東南アジア版「Amazon.com」、ラザダ 豊富な品揃えでアジア各国に旋風を

急成長中、東南アジアのEC事情

東南アジアのECマーケット開拓において、独ベンチャーキャピタル(ロケットインターネット社)が設立した「ラザダ」が大きなリードを見せている。外資として東南アジアに本格参入したパイオニア的企業であり、主要六カ国(タイ、マレーシア、フィリピン、ベトナム、インドネシア)域内で最大級のEC企業という立ち位置に、わずか二年で到達した。
今後さらに投資を拡大していく方針を発表し、成長の期待高まる東南アジアECマーケット市場で競合他社や地元企業との激しい戦いが予測される。
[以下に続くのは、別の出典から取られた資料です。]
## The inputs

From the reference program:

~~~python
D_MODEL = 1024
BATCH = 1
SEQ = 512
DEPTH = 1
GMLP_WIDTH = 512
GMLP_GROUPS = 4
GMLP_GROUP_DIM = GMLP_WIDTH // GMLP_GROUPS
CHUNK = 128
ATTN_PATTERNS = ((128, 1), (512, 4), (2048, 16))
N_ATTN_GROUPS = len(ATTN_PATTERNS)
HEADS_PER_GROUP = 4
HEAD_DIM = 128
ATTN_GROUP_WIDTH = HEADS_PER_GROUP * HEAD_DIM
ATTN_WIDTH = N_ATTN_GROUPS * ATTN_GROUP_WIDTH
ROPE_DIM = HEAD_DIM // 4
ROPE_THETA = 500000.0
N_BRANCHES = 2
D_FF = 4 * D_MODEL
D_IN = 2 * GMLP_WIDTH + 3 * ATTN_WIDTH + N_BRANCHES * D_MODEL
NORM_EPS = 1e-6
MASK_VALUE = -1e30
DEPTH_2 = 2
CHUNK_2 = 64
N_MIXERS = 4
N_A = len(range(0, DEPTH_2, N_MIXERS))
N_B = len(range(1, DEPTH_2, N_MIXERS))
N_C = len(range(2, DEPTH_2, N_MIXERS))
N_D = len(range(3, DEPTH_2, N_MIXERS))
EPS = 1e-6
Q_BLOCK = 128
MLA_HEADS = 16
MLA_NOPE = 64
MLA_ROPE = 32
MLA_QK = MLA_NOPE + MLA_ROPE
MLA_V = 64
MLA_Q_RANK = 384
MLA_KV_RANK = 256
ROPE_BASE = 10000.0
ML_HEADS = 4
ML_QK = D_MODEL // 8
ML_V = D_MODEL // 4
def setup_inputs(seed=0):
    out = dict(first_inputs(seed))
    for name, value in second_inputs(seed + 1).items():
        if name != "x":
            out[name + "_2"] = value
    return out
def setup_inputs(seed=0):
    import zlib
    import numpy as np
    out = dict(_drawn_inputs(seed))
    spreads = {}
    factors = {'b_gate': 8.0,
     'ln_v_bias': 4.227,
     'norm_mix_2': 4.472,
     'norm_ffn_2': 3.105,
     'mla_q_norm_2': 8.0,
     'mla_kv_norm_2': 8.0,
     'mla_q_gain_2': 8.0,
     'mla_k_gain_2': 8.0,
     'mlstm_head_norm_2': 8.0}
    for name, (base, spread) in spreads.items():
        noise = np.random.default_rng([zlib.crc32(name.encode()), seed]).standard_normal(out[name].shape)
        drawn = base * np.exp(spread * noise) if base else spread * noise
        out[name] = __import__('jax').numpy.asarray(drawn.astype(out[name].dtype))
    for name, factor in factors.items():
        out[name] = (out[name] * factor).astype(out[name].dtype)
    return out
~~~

数多くのEC企業に恵まれ、型番商品や流行商品を希少感なく購入でき、比較検討する要素は値段のみという価値観の広まる我々とは違い、ECという概念自体が浸透しきっていない諸国では、流行の物は店頭で品薄になり欲しいときに買えない可能性もあることもめずらしくない。Amazonなどがこれまで重要視してこなかった地域に目をつけたロケットインターネット社による、スピード感溢れる事業展開だ。

月間PV前年比最大84% 取引規模は過去半年で倍増

サイバーエージェントベンチャーズの見通しでは、東南アジア主要各国のECマーケットは13年の153億ドルから、19年には622億ドルまで成長するだろうとしている。
非常に成長著しい市場で、ラザダの月間PVも驚異的な伸びを見せている。まずは規模の拡大に集中し、顧客の囲い込みを早急に目指すと語るのは同社CEOのマキシミリアン・ビットナー氏だ。商圏範囲内の同業であるAmazonや中国の阿里巴巴集団(アリババ集団)など、国際的大企業が本格的に参入する前に一歩先んじようという意向が感じられる。

海外メディアの中には、ロケットインターネット社は欧米で成功したネットビジネスモデルをクローンのように模倣し、新興国で展開するという戦略で今までに100件以上のネット企業を立ち上げている点などから、批判的な意見もないわけではない。ラザダは、リニューアルされる前の古いアマゾンのサイトなどアマゾンのモデルを表面的に真似て作られたものであり、これは有名な会社のビジネスモデルとサービスを真似てローカル化し、ほとんど区別が困難なほど酷似したウェブサイトを運営することの前例になるかもしれない、とする意見もある。

ラザダの成功を受け、今後各国のEC企業や現地資本の企業も本格的に商圏内で企業活動を展開していくだろう。東南アジアでもEC戦国時代と称される時代がくれば、ECの概念がワールドワイドに広がり、発展していくことは間違いない。その中で、我々が身近に接するECにもハッとする変化や思いもよらなかった発見など、次々と新しいモノが生まれていくだろう。成長市場をめぐる競争の過熱現場は、今後とも要チェック間違いない。